As an example for the second, one word from the previous list will be selected and used as input to the findAssocs method. This method also accepts a correlation parameter which ranges in value from 0 to 1. With a value of Z = 1, the term ALWAYS occurs with some other word in the corpus; that probability decreases as the value moves closer to zero. It is NOT an indicator of nearness as the DTM is just a “bag of words”.
term <- "two"
Z <- 0.1
findAssocs(dtm, term, Z)
$two
agonizing commotionuntil culled fuzzy lilburn
0.12 0.12 0.12 0.12 0.12
mullinax prettier roosters suwanee techie
0.12 0.12 0.12 0.12 0.12
wyandotte bannister innings predictable
0.12 0.11 0.11 0.10
Since the columns of the matrix are the frequency counts of each word across all documents, the sums of those frequency counts can be obtained and ordered from highest to lowest:
# Calculate the frequency of each word
freq <- colSums(as.matrix(dtm))
# Create sort order (descending)
freq.order <- order(freq, decreasing = TRUE)
# List most/least frequent terms
# Or least/most unique terms
freq[head(freq.order)]
said will one just like can
1548 1355 1235 1096 1062 1033
freq[tail(freq.order)]
zuerlein zunino zurich zusi zweerman zydrunas
1 1 1 1 1 1
The classic “5-number summary” shows that the data is heavily skewed to the right:
Min. 1st Qu. Median Mean 3rd Qu. Max.
1.000 1.000 1.000 6.749 3.000 1548.000
Standard Deviation is the best measure of spread of an approximately normal distribution. This is not the case when there are extreme values in a distribution or when the distribution is skewed, as in the situation here. So, neither standard deviation nor variance are calculated for this data.

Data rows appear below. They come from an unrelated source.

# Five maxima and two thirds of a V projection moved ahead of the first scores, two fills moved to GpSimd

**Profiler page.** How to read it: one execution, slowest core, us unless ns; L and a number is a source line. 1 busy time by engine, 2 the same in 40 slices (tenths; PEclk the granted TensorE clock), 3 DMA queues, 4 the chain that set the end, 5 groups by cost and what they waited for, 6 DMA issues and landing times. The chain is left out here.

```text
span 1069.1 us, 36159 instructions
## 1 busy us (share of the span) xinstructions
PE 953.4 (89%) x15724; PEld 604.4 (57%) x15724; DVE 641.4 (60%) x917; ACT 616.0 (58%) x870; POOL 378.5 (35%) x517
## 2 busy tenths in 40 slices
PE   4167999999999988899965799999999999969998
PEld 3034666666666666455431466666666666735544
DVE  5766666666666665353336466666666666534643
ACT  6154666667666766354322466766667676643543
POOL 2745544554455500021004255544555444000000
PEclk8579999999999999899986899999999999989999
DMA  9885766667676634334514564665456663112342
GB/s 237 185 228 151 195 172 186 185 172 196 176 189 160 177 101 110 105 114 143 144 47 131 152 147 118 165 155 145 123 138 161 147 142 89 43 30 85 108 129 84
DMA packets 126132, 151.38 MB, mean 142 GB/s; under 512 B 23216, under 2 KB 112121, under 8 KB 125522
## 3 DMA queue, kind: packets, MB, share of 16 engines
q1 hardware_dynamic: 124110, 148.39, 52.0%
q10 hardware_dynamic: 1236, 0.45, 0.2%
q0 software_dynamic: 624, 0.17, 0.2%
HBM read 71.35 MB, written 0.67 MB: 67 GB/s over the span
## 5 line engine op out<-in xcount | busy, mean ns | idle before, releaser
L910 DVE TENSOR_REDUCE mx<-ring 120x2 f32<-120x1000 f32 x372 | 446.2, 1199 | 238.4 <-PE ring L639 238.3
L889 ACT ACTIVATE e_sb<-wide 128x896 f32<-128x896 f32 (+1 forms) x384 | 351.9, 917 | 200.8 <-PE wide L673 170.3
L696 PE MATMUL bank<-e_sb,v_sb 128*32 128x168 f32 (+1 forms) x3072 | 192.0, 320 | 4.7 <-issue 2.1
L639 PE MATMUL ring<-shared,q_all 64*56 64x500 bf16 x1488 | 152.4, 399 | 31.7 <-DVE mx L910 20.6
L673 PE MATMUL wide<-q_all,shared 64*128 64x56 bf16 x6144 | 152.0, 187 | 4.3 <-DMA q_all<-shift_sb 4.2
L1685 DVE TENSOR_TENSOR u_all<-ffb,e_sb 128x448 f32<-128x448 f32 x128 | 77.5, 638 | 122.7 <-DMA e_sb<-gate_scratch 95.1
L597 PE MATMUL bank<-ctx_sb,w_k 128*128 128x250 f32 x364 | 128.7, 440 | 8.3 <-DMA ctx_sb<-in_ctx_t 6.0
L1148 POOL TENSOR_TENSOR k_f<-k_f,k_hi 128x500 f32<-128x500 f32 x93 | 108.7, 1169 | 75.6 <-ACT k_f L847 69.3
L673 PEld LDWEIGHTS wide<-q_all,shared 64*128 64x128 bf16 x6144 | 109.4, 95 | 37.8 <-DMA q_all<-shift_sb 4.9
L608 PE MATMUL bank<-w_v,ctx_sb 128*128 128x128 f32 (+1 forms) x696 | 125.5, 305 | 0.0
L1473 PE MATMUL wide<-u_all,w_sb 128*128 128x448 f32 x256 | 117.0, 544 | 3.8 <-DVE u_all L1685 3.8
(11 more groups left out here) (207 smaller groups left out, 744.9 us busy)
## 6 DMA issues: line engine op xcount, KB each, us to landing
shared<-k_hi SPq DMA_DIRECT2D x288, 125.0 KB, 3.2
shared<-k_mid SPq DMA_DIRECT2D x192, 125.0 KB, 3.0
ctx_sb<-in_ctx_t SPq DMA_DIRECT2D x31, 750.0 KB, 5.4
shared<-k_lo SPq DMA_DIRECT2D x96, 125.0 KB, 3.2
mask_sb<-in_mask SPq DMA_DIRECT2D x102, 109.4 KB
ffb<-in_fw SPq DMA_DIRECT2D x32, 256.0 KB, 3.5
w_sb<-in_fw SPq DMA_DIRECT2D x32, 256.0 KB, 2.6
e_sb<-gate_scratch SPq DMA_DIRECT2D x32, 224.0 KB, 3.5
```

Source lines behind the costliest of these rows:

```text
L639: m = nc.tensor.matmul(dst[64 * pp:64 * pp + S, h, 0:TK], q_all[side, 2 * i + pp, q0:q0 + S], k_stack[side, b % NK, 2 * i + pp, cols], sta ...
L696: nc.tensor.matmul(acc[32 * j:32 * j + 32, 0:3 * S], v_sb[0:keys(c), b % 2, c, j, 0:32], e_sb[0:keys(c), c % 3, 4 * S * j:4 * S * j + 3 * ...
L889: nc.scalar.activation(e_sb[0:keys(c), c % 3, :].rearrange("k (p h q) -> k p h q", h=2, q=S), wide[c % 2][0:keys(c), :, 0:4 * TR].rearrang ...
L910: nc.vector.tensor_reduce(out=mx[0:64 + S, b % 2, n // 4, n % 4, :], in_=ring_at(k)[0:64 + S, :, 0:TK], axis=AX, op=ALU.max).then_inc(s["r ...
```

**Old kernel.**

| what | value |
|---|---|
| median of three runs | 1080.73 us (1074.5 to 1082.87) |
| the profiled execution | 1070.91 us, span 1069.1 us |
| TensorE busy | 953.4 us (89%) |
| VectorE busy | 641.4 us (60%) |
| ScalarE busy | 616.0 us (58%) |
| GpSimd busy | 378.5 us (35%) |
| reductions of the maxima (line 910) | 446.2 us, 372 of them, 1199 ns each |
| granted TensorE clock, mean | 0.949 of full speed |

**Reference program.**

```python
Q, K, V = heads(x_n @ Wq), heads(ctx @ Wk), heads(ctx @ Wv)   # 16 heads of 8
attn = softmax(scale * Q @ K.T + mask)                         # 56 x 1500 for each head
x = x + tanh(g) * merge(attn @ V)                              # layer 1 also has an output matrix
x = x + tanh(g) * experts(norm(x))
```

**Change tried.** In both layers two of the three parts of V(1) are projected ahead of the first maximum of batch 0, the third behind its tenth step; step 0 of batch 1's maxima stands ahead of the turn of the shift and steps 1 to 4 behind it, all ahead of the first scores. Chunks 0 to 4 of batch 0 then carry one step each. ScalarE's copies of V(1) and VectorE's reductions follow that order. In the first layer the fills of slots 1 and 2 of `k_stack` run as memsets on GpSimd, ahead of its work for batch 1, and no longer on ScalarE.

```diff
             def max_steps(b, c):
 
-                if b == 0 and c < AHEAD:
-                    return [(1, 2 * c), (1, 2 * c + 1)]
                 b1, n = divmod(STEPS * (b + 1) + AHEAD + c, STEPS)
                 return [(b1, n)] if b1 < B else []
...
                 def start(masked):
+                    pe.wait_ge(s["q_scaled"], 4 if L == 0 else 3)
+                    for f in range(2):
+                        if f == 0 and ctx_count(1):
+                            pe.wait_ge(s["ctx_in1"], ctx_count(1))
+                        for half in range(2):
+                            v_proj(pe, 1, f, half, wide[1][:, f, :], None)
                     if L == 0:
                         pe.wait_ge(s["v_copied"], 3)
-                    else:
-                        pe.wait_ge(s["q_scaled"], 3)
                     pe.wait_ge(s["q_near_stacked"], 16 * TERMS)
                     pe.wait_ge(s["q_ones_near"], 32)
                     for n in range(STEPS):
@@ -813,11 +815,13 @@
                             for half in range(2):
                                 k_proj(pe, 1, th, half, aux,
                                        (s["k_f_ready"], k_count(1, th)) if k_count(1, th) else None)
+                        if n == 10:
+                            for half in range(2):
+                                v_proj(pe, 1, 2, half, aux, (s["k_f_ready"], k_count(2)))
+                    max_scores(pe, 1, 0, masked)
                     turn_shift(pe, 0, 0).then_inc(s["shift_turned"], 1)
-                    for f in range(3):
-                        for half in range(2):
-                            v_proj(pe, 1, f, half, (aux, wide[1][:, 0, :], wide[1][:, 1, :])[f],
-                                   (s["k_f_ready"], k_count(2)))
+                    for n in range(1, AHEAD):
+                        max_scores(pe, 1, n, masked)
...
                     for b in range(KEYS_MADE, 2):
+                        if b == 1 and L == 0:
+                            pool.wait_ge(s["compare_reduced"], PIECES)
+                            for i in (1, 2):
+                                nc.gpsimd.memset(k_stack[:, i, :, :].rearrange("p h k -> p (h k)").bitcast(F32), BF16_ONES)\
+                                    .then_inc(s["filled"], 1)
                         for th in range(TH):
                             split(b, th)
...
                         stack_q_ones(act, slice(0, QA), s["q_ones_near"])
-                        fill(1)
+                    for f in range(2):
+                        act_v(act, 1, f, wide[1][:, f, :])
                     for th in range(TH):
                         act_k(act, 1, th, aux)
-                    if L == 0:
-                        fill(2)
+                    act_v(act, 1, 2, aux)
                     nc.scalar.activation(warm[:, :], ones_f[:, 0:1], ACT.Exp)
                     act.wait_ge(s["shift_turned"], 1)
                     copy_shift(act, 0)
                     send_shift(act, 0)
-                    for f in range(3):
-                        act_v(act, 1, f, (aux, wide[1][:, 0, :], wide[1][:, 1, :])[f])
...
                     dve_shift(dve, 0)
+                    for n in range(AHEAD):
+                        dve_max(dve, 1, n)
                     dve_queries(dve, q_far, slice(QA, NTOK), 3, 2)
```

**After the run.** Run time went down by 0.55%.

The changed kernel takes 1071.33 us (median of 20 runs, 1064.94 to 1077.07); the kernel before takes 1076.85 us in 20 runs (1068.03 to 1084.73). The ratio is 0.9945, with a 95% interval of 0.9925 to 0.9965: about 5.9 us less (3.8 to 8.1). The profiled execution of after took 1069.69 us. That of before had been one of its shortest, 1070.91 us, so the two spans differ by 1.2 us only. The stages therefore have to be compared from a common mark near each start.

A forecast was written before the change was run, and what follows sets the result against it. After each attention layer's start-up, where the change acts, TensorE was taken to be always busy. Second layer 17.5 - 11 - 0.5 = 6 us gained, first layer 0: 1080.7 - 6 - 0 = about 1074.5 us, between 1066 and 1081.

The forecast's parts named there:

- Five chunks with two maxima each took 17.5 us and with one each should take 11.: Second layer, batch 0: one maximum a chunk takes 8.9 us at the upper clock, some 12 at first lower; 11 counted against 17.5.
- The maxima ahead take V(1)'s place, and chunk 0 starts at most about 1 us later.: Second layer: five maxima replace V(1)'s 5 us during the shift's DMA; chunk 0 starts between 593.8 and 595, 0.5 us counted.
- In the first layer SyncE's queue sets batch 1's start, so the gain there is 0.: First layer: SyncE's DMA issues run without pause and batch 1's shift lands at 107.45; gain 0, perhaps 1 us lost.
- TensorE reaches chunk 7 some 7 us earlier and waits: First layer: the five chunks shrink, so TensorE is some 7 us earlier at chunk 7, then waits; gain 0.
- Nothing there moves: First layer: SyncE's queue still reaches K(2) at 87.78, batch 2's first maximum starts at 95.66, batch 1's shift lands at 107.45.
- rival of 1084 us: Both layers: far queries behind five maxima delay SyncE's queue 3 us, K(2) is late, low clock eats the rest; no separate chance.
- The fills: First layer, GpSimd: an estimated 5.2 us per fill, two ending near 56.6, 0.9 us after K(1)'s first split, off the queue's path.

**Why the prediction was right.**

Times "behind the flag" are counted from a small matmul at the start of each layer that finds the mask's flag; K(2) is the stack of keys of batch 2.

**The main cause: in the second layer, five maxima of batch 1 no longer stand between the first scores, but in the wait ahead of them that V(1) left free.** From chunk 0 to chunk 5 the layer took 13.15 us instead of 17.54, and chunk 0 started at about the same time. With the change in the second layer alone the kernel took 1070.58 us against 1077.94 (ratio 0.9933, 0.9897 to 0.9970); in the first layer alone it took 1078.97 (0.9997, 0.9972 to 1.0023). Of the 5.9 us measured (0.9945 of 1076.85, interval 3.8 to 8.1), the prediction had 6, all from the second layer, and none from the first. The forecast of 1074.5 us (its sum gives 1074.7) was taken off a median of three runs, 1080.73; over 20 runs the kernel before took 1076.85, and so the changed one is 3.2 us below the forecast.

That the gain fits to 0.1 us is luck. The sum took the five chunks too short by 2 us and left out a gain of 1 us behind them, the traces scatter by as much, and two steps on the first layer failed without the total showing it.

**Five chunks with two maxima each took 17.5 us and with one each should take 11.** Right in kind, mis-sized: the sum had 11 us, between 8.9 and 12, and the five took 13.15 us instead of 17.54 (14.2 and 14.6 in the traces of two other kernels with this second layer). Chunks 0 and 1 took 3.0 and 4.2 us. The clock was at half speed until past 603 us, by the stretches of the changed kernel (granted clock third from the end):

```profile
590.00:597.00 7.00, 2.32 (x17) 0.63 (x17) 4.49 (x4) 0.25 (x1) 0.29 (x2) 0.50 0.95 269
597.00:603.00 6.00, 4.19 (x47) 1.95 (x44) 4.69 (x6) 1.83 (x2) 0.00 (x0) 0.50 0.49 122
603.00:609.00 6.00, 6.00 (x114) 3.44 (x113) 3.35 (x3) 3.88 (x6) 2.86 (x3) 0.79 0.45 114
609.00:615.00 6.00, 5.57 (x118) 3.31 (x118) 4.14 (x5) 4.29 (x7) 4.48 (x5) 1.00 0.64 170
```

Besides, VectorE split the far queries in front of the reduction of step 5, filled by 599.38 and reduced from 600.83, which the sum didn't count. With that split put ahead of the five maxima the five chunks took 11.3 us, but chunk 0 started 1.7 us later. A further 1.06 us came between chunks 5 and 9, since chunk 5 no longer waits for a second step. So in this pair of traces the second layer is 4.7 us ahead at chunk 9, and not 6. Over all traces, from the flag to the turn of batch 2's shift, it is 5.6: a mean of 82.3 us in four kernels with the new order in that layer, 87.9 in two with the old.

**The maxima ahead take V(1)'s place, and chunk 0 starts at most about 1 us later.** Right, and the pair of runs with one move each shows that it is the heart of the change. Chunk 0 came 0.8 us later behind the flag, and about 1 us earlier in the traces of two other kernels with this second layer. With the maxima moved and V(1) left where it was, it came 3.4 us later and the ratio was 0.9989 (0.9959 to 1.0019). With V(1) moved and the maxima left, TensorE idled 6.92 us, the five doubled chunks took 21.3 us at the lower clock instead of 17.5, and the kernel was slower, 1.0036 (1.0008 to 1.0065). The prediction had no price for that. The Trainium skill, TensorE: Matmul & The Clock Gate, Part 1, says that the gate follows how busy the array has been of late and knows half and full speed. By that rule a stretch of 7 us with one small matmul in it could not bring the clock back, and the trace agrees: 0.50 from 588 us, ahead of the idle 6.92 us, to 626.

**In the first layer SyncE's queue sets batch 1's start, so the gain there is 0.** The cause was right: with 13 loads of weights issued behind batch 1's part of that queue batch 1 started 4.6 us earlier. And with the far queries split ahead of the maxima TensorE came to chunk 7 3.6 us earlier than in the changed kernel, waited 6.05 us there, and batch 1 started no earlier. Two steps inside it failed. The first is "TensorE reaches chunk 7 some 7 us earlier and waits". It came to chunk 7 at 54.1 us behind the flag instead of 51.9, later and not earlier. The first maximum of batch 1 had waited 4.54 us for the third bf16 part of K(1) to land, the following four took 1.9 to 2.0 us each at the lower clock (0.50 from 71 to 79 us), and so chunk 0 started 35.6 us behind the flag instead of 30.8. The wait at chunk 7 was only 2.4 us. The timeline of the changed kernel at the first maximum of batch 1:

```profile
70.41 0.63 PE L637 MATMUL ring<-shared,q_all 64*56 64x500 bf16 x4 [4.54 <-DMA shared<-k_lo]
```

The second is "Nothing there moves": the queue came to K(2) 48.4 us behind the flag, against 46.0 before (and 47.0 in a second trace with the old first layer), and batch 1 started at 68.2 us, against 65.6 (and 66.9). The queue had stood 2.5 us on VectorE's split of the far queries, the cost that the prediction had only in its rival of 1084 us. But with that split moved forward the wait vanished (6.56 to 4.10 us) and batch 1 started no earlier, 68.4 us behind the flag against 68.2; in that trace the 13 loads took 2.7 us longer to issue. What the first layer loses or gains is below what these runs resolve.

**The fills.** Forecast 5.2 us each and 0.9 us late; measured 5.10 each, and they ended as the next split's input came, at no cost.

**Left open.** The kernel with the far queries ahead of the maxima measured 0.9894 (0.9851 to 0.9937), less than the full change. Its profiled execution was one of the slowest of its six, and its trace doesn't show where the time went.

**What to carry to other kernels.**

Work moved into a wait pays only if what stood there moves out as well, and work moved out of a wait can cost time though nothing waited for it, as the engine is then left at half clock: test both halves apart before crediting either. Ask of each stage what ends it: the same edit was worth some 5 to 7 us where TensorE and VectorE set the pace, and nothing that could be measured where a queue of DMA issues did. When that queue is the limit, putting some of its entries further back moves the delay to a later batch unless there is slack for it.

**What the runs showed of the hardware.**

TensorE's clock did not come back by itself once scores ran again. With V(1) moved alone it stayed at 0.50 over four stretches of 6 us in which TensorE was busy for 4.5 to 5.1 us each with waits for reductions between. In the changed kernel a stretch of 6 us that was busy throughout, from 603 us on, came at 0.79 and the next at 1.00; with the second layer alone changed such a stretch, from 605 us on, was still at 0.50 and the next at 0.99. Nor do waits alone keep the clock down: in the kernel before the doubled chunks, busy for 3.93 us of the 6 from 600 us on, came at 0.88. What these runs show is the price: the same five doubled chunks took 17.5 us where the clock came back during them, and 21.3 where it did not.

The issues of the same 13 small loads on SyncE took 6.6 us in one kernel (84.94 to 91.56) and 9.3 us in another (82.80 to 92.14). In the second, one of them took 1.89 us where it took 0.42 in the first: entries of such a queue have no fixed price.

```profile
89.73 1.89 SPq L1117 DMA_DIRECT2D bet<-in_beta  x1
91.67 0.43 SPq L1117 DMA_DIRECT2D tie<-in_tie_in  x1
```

Finally, a plot of the distribution of words that occur more than 400 in the sample is shown below:; it shows a definite skewing to the right:
A word cloud is a visual representation of text data, typically used to visualize free form text, as well as other text-based data sources like website metadata. Here is a wordcloud of the words in the sample having a minimum frequency of 150 occurrences.
Wordcloud of the DTM
Further analysis of the sample data will be done using n-grams. An n-gram is a contiguous sequence of n items from a given sequence of text or speech. An n-gram of size 1 is referred to as a “unigram”; size 2 is a “bigram” (or, less commonly, a “digram”); size 3 is a “trigram”. Larger sizes are sometimes referred to by the value of n, e.g., “four-gram”, “five-gram”, and so on. An example of the code (using the RWeka package method NGramTokenizer) that will be used to perform this analysis follows; it is unlikely that an n-gram higher than three will be used:
unigramTokenizer <- function(x) NGramTokenizer(x, Weka_control(min=2, max=1))
bigramTokenizer <- function(x) NGramTokenizer(x, Weka_control(min=2, max=2))
trigramTokenizer <- function(x) NGramTokenizer(x, Weka_control(min=3, max=3))
Using this method, the following results were obtained:
the to and a of in i that is for
22002 11782 11123 10511 9489 7552 6781 4669 4501 4485
of_the in_the to_the on_the for_the to_be and_the at_the in_a
2021 1900 955 855 829 684 617 615 570
with_the
523
one_of_the a_lot_of as_well_as out_of_the i_want_to going_to_be the_end_of some_of_the
159 134 83 75 72 70 70 68
it_was_a be_able_to
66 58
The UI for testing the prediction algorithm will be coded using the Shiny API and hosted on the shinyapps.io website. No wireframes have been produced yet, but the initial thoughts on design is to have a very simple UI with an input text field, an output field for the predicted next word, and some usage information.